Q ご夫婦一緒にお芝居の仕事をしておられることのプラス面とマイナス面は?

えーっそれ聞きますか?同業者ですから、家でもお稽古でも24時間一緒で、疲れるとつまらないことでけんかになります。意見が一致しているときはいいのだけれど、意見が分かれた時は、ものすごい討論になるので、芝居の話は稽古場でみんなの前で等しく一緒に言い合って家に持ち帰らないようにしようというルールを作ったんです。台詞をおぼえる時期も一緒なので、二人とも声を出して覚えるのですごくうるさい。うちはリビングが一つしかないので先に取った方が勝ち。後の人は寝室で。二人でブツブツブツブツ台詞を言っています。お互い役者だから仕方ないですけれどね。

Q 大切にしている言葉は?

 言葉ではないのですが、自分の言葉で考えて話せる人間になりたいと思っています。もちろんいいお芝居や映画や小説から教えてもらってはいるのですけれど、最終的には自分の言葉で話せる人間になりたい。ちょっと難しく漠然としているのですが、今の政治のこととか、私も今更ながらお恥ずかしいのですが、日本の歴史も近代史も勉強不足だったなあって。広島に行けば資料館に行ったりしますが、自分からすすんで読んでみようとしなかったとを反省し最近勉強を始めました。今の世界のことや難民の問題なんかも、日本にいると気づかないことが多いのですが、そういうことは地続きなのだなあと最近気づいたんですね。どんなことも繋がっていないものは一つもない、歴史も何もかも関係しているのに、若い時には気づかなくて最近ようやく気づきはじめました。井上ひさしさんとか永井愛さんとかすごい作家で憧れますね。小さいことでも自分の言葉で考えて行動することができたらいいなあって思います。

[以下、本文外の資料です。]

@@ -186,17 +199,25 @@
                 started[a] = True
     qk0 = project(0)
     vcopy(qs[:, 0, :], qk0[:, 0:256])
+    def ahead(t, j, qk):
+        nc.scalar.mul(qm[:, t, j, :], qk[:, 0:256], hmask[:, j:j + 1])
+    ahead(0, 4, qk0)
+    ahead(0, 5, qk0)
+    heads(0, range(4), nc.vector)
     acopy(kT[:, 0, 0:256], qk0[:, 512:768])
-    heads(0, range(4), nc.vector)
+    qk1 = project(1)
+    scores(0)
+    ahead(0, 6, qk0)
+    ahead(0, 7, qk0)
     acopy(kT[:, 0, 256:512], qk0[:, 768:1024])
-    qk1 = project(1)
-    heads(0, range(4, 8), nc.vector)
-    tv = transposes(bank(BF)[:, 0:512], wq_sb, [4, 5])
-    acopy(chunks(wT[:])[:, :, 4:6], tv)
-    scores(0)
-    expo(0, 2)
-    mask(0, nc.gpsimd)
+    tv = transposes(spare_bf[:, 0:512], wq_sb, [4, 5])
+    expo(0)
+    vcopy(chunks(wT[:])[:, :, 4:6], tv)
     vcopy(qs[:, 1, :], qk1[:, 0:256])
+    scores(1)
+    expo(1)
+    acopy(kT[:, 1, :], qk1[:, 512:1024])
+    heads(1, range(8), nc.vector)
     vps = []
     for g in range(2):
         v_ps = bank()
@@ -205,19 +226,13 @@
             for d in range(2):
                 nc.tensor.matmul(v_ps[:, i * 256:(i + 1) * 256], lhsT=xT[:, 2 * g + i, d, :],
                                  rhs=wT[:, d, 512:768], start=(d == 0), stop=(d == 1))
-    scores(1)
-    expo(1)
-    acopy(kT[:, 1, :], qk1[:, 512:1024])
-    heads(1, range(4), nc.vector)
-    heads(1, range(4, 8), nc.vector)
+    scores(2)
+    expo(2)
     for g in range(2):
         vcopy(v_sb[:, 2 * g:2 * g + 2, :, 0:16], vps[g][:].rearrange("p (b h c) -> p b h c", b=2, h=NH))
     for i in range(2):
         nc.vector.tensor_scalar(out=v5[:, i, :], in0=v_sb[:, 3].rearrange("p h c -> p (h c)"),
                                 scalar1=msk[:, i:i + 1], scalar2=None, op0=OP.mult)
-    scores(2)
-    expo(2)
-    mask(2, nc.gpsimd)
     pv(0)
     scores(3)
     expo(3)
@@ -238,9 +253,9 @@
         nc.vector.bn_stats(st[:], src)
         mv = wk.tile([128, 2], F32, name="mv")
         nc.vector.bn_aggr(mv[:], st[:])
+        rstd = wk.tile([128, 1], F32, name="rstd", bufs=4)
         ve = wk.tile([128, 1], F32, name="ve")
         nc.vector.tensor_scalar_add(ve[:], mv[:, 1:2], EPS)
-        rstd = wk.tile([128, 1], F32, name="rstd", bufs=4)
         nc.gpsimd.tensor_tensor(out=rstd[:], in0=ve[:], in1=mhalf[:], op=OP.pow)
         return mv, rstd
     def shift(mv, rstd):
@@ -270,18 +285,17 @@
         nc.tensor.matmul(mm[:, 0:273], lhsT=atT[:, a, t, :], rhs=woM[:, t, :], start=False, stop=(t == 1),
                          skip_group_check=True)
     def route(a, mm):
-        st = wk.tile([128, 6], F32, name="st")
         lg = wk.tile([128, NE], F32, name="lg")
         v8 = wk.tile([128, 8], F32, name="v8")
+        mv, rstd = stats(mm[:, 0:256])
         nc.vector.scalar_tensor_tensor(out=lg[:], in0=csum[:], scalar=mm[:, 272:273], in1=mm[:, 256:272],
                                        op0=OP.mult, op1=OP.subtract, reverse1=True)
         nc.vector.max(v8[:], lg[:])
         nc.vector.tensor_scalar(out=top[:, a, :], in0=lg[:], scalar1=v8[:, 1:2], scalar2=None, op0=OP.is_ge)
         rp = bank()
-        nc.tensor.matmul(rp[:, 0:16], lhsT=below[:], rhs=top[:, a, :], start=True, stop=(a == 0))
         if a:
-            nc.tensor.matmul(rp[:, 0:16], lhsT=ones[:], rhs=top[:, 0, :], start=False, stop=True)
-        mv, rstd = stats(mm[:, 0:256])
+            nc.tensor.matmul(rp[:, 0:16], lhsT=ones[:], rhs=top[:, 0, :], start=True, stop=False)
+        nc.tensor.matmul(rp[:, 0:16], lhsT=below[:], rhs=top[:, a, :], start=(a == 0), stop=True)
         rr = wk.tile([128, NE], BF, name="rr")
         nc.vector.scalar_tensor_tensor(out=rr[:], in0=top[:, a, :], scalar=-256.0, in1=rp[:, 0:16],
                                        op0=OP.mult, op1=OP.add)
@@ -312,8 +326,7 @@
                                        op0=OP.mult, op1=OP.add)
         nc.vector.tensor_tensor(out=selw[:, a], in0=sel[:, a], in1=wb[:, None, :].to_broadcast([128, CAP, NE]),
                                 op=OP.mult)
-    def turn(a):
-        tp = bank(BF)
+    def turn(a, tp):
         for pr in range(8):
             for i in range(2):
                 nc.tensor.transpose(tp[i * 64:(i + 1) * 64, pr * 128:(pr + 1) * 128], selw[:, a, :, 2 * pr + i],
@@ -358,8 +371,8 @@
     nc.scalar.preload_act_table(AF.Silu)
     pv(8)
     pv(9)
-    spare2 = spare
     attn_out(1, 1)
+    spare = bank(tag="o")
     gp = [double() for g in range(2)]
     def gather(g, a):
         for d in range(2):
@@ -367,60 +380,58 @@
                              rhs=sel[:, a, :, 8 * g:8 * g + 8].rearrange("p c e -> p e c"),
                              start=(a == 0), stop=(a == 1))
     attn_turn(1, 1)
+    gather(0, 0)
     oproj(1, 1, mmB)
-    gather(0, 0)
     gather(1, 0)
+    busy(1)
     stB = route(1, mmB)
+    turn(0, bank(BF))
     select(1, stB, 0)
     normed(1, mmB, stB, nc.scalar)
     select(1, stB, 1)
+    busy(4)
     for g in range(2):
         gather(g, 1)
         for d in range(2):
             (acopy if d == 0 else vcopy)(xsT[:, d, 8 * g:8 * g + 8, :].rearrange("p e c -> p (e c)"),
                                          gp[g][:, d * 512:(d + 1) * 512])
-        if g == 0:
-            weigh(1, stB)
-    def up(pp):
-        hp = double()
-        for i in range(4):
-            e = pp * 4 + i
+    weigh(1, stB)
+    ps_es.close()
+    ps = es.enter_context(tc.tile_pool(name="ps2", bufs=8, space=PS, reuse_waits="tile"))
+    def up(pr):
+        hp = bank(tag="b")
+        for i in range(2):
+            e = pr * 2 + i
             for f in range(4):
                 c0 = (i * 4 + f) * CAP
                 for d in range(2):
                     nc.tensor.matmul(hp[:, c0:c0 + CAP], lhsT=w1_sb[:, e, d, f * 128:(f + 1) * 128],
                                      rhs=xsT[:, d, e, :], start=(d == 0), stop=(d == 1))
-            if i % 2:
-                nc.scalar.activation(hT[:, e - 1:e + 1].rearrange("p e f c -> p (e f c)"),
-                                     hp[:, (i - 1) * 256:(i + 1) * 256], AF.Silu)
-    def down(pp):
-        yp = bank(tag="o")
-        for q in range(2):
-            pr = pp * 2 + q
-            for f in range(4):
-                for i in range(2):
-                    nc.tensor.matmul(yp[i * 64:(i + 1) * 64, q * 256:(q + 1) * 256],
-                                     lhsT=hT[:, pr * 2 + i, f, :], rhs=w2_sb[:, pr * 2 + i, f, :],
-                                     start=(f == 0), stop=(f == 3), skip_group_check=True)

Q 役者として、コンディションを整えるためにしていること、気をつけていることは?

身体をいつも動かせるようにしておかなければと思っています。今年52歳ですが、年を取れば取るほど体を動かすことは大事だと思っていて、今はヨガにはまっています。ヨガはいいですよ。痛いことをせず続けている間に体が柔らかくなってきました。ヨガの呼吸法は精神的にも落ち着き、腹筋背筋も付き、集中力が高まると思いますね。B作さんにも勧めているのですが、男性はあまりヨガをしませんね。

Q ひこね演劇鑑賞会へのメッセージ

 ひこねには3回も呼んでいただいて嬉しく思っています。今回は永井愛さんの作品で、硬質なテーマの喜劇ですが、気に入っていただけると思います。また、2017年、三谷幸喜さんの作品「田茂神家の一族」で楽しんでいただけると思います。